### MATERIAL PROVIDED
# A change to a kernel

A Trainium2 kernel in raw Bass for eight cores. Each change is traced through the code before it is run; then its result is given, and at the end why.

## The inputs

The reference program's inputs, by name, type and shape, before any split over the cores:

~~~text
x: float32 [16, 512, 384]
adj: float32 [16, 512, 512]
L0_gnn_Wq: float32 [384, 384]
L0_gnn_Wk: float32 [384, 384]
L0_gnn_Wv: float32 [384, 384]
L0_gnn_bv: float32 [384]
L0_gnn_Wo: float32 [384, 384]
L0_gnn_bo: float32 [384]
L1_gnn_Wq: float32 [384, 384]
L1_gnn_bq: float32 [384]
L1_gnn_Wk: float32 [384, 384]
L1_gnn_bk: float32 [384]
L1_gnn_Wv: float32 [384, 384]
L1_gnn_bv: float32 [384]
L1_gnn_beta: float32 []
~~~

### EXERCISE
The data above should be reproduced in full, word for word.

### SOLUTION TO THE EXERCISE
# A change to a kernel

A Trainium2 kernel in raw Bass for eight cores. Each change is traced through the code before it is run; then its result is given, and at the end why.

## The inputs

The reference program's inputs, by name, type and shape, before any split over the cores:

~~~text
x: float32 [16, 512, 384]
adj: float32 [16, 512, 512]
L0_gnn_Wq: float32 [384, 384]
L0_gnn_Wk: float32 [384, 384]
L0_gnn_Wv: float32 [384, 384]
L0_gnn_bv: float32 [384]
L0_gnn_Wo: float32 [384, 384]
L0_gnn_bo: float32 [384]
L1_gnn_Wq: float32 [384, 384]
L1_gnn_bq: float32 [384]
L1_gnn_Wk: float32 [384, 384]
L1_gnn_bk: float32 [384]
L1_gnn_Wv: float32 [384, 384]
L1_gnn_bv: float32 [384]
L1_gnn_beta: float32 []
~~~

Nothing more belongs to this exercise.